The cement industry accounts for approximately 7% to 8% of global carbon dioxide emissions, and thus, reducing carbon emissions during cement production has emerged as a critical challenge in achieving net-zero carbon targets6. Consequently, growing environmental concerns have highlighted biochar, a renewable resource derived from organic waste biomass, as a material of interest. Biochar is a porous carbonaceous material that is obtained by pyrolyzing biomass under oxygen-limited conditions, and it possesses excellent carbon sequestration capability7. Although biochar has traditionally been utilized mainly as a soil amendment and adsorbent8, recent studies have focused on employing biochar and similar novel materials as eco-friendly construction materials9,10.

Studies that have investigated the incorporation of biochar into mortar to enhance the performance of cementitious materials have found that a replacement ratio of 2 to 5% by weight of cement can achieve comparable or improved performance of cement mortar6,9,11,12,13,14,15,16. Research also has examined the application of biochar in concrete. Owing to its high porosity and large specific surface area, biochar exhibits excellent water absorption capacity, which has been reported to enhance moisture retention and evaporative cooling performance when biochar is incorporated into pervious concrete17. Biochar also has been shown to reduce pore size within the concrete matrix and establish connections with hydration products, thereby helping to prevent early failure and contributing to the improvement of concrete’s flexural strength18.

A previous study that investigated the long-term performance of concrete containing biochar showed that the inclusion of 2 and 5% wood waste-based biochar by weight of cement, followed by two years of curing, resulted in improvements in both the compressive and flexural strength of the concrete19. Another study, in which biochar was substituted at levels of 2.5 to 10% and specimens were cured in air and water for one year, found that the mixture that contained 5% biochar exhibited the most favorable compressive and flexural performance of the concrete specimens tested20. Compared with plain concrete, the compressive strength of the concrete specimens with biochar increased by up to 25 percent. This improvement was attributed to the internal curing effect of the biochar and densification of the microstructure. These results indicate the potential applicability of biochar in structural concrete. However, research on cement-based materials incorporating biochar over extended periods remains significantly limited.

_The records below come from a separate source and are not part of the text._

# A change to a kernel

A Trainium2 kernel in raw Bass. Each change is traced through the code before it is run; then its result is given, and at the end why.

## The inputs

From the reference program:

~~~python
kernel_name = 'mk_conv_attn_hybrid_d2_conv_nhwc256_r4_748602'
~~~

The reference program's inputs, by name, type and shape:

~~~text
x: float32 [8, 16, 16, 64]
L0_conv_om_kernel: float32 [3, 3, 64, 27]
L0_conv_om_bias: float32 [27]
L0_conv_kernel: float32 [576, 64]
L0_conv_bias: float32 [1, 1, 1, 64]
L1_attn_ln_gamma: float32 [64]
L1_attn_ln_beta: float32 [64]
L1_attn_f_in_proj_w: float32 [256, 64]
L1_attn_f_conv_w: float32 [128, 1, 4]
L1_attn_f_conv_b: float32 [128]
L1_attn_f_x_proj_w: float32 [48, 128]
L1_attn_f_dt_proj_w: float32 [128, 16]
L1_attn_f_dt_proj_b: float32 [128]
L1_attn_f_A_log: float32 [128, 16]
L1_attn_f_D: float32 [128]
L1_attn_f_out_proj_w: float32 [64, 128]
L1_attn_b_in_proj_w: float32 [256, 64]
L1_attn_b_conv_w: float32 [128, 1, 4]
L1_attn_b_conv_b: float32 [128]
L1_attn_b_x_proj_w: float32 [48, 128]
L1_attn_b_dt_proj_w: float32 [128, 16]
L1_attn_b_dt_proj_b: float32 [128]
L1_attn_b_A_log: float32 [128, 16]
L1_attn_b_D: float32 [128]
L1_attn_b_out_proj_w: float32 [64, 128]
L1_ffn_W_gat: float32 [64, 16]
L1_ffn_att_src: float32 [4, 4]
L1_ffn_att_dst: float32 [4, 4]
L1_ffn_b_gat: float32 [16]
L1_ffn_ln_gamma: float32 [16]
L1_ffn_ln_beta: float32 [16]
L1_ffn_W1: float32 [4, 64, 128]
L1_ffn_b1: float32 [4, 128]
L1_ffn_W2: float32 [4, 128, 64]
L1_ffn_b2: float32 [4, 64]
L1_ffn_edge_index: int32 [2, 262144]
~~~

A study that evaluated the durability of concrete that contains biochar found that the inclusion of 2 to 4% biochar by mass of cement enhanced durability by densifying the concrete’s microstructure and reducing permeability via the filler effect21. In addition, results from freeze–thaw resistance tests demonstrated that an appropriate amount of biochar in cement can reduce mass loss and surface scaling22. The pore structure of biochar has been reported to enhance the freeze–thaw resistance of concrete and reduce its permeability23. Another study has reported that, at relatively high biochar dosages, the porous structure and water absorptivity of biochar can lead to an increase in larger pore fractions in cementitious materials after freeze–thaw cycles. This finding indicates that an optimal dosage of biochar can act in a manner similar to an air-entraining agent within concrete, thereby improving its freeze–thaw resistance24. However, the effects of biochar incorporation on the durability of concrete, particularly with regard to the quantitative evaluation of concrete’s deterioration under environmental conditions such as freeze–thaw cycles, remain insufficiently investigated.

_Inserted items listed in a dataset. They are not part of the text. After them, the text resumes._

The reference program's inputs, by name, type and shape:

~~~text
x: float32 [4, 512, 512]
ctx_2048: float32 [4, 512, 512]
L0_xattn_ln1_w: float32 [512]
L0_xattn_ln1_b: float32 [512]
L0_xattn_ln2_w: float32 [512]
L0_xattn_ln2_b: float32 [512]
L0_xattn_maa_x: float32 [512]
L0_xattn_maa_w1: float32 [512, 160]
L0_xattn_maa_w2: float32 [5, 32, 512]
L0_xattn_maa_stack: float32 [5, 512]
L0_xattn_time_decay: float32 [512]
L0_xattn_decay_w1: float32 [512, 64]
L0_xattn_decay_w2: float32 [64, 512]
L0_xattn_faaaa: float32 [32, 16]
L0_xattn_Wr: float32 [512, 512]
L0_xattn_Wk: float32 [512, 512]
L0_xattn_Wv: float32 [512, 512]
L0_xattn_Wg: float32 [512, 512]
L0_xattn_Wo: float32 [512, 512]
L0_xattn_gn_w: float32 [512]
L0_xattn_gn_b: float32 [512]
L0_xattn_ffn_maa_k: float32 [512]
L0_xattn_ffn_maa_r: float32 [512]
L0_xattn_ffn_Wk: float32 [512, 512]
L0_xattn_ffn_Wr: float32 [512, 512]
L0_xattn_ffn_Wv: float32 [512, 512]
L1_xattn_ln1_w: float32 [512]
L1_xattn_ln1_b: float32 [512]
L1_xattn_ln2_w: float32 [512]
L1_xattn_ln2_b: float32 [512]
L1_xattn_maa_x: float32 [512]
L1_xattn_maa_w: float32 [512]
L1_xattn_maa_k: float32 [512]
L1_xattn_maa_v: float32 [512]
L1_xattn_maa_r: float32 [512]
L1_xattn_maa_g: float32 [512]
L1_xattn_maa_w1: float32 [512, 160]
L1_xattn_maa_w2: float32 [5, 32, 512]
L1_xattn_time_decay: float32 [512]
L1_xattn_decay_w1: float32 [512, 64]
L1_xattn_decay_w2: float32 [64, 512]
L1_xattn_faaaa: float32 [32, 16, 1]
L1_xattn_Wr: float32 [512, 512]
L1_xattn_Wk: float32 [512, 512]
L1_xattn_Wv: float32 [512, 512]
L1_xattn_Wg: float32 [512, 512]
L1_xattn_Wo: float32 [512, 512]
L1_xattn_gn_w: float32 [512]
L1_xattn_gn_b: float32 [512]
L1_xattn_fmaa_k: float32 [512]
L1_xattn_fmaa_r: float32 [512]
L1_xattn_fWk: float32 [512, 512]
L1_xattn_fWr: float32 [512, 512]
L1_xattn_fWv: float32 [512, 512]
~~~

Recent studies have shown that the mechanical performance of biochar-modified mortar depends on feedstock type and physicochemical characteristics, with wood-based biochar demonstrating more favorable strength performance than biochar with coarse particles and low specific surface area. Biochar incorporation can also alter fresh concrete behavior due to its high surface area and porous structure, influencing workability and hydration processes. Environmental assessments have reported a carbon sequestration potential of up to 9.40 kg CO₂ per cubic meter of concrete. Recent studies also suggest the need for improved understanding of long-term performance and highlight challenges related to standardization for the practical application of biochar in concrete25,26.

According to ASTM C170927, an alternative supplementary cementitious material (ASCM) is defined as a material that contributes positively to the strength, durability, workability, or other performance characteristics of concrete or mortar. This ASCM category includes not only ground granulated blast furnace slag, fly ash, and silica fume, but also novel materials. For biochar to be utilized in practice and standardized in the construction industry, its applicability must be demonstrated through the material characterization and performance evaluation of concrete as specified in this standard. The performance evaluation of an ASCM requires material characterization as well as assessments of the material’s mechanical properties and durability, including its compressive strength, flexural strength, modulus of elasticity, and freeze–thaw resistance. Under climatic conditions such as those in Korea, where freeze–thaw cycles occur repeatedly for approximately five months each year, the evaluation of freeze–thaw resistance should be considered thoroughly to ensure durability28.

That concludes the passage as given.